La manifestazione “I giovani e le scienze” è organizzata dalla Fast fin dal 1989 su incarico della Direzione generale Ricerca della Commissione europea, che ha scelto la Federazione come National Organizer con il compito di selezionare i migliori talenti italiani da inviare alla finale del Concorso dell’Unione europea dei giovani scienziati. La 29° edizione di tale evento si tiene a Tallinn dal 22 al 27 settembre 2017.

La Fast valorizza ulteriormente l’importante esperienza, scegliendo o accreditando pure le ragazze e i ragazzi più meritevoli per rappresentare l’Italia nei più prestigiosi eventi internazionali degli studenti eccellenti.

Per l’edizione 2017 sono arrivati 65 contributi realizzati da 128 studenti, di cui 92 maschi e 36 femmine. Provengono da 14 regioni in ordine decrescente di partecipazione: Lombardia, Emilia Romagna, Piemonte, Sardegna, Sicilia, Friuli Venezia Giulia, Toscana, Marche, Puglia, Veneto, Campania, Trentino Alto Adige, Lazio, Abruzzo. La finale di Milano del 25-27 marzo mette in mostra 27 progetti italiani e 4 invitati da Belgio, Brasile, Messico e Olanda.

IL PROGETTO

Dalle Ande agli Appennini... Quinoa a km 0

Il progetto affronta due tematiche: una socio-economica e l’altra tecnico-scientifica. Nel primo caso lo scopo è sensibilizzare soprattutto i giovani agricoltori ad introdurre nei piani colturali la Quinoa, oggi importata per le crescenti richieste del mercato, proponendo un modello attuabile.

La Quinoa è particolarmente remunerativa perchè, pur avendo una resa minore rispetto ai cereali tradizionali, spunta prezzi elevati: € 150 q, contro i € 19-20 q del grano tenero. Un prodotto a km 0 significa per il consumatore riduzione del prezzo e maggiore garanzia di sicurezza alimentare.

Nelle aree incolte collinari e montane piacentine (circa 200 ha), dalle caratteristiche compatibili con le esigenze pedoclimatiche della Quinoa, la sua introduzione può costituire un’opportunità di reddito, un deterrente nei confronti di uno spopolamento crescente, un rimedio contro fenomeni di dissesto idrogeologico.

L’obiettivo tecnico-scientifico riguarda le prove in campo e di laboratorio per dimostrare l’adattabilità di cultivar nelle aree padane e l’azione sequestrante della Quinoa sul rame presente nel terreno.

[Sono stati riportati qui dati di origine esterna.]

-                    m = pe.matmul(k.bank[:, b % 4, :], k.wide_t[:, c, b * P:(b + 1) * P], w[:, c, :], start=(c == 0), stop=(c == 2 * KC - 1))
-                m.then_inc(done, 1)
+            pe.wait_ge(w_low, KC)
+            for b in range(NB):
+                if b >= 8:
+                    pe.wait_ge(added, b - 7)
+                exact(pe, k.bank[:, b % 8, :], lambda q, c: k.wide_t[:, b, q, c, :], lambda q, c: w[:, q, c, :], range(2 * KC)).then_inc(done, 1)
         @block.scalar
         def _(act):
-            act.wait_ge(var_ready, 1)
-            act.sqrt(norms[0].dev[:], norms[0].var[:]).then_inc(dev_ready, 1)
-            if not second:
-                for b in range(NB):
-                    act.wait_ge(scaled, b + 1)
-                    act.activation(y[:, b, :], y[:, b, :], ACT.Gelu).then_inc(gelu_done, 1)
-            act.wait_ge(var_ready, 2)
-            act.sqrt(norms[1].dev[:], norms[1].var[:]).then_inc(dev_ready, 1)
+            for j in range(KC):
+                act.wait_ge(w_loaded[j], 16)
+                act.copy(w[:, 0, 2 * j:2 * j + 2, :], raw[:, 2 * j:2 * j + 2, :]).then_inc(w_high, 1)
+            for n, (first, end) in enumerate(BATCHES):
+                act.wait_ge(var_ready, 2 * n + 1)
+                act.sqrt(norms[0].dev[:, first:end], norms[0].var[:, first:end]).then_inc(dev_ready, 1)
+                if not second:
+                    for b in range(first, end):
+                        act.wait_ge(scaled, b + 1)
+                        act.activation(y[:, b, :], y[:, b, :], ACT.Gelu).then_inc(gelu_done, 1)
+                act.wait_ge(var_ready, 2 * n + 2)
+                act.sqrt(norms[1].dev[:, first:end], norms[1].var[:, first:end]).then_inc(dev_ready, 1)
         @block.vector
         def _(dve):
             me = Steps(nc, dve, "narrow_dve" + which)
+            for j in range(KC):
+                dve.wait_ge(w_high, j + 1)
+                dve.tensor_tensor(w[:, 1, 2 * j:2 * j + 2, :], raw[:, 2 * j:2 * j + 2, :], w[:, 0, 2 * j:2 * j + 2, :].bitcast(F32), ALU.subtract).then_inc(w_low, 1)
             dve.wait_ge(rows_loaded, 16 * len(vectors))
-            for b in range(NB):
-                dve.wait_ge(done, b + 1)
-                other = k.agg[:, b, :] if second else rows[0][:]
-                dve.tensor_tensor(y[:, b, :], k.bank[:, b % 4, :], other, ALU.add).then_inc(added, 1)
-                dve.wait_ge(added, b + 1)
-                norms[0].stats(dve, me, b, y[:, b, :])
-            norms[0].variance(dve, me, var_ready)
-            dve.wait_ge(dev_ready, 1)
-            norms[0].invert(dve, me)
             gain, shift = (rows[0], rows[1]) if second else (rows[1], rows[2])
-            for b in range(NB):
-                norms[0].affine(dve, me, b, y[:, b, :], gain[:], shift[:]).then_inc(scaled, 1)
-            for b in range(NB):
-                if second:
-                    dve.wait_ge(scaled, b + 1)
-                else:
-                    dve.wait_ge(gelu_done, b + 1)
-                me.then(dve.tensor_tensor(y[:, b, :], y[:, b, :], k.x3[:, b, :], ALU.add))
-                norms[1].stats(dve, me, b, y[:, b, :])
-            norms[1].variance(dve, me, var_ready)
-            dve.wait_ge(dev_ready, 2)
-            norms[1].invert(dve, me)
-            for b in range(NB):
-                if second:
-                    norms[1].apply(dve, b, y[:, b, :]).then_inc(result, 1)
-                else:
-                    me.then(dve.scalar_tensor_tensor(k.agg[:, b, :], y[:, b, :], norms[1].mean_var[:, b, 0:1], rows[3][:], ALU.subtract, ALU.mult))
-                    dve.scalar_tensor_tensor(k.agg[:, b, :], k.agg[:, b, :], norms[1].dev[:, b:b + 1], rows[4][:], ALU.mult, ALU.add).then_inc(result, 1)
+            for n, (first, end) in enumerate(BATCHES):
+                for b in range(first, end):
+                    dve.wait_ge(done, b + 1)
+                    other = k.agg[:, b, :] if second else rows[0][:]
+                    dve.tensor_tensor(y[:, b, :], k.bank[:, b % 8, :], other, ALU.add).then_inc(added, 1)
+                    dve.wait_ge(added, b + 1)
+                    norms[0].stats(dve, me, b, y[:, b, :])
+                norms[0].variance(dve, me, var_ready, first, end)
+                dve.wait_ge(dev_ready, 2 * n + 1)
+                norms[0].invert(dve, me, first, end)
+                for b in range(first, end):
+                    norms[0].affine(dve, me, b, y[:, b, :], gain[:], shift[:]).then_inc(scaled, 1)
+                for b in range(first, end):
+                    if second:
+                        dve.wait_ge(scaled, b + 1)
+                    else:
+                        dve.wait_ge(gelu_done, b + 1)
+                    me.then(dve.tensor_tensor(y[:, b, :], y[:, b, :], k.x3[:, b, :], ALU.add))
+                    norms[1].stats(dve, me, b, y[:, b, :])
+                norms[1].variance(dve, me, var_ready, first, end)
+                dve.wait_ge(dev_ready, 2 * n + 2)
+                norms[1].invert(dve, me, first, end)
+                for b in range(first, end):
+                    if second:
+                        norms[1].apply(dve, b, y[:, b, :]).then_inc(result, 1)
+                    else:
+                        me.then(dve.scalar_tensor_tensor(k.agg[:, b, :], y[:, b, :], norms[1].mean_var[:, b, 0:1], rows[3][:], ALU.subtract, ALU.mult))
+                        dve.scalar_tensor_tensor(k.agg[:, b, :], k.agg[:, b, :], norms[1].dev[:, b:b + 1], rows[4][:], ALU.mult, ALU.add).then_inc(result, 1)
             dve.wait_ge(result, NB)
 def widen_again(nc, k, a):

Per Lucio le prove sperimentali in campo evidenziano l’adattabilità  delle varietà Titicaca e Puno. La coltivazione in pieno campo di Titicaca (presso azienda agricola locale) si rivela economicamente vantaggiosa.

L’analisi spettrofotometrica effettuata su 7 campioni di terreno e su 6 campioni di 3 diverse cultivar conferma l’effettiva capacità sequestrante della Quinoa nei confronti del rame. Si tratta di una peculiarità particolarmente significativa in quanto l’eliminazione di eccessi di rame accumulato nei vigneti (in seguito ai ripetuti trattamenti fitosanitari) comporta la salvaguardia dell’ecosistema.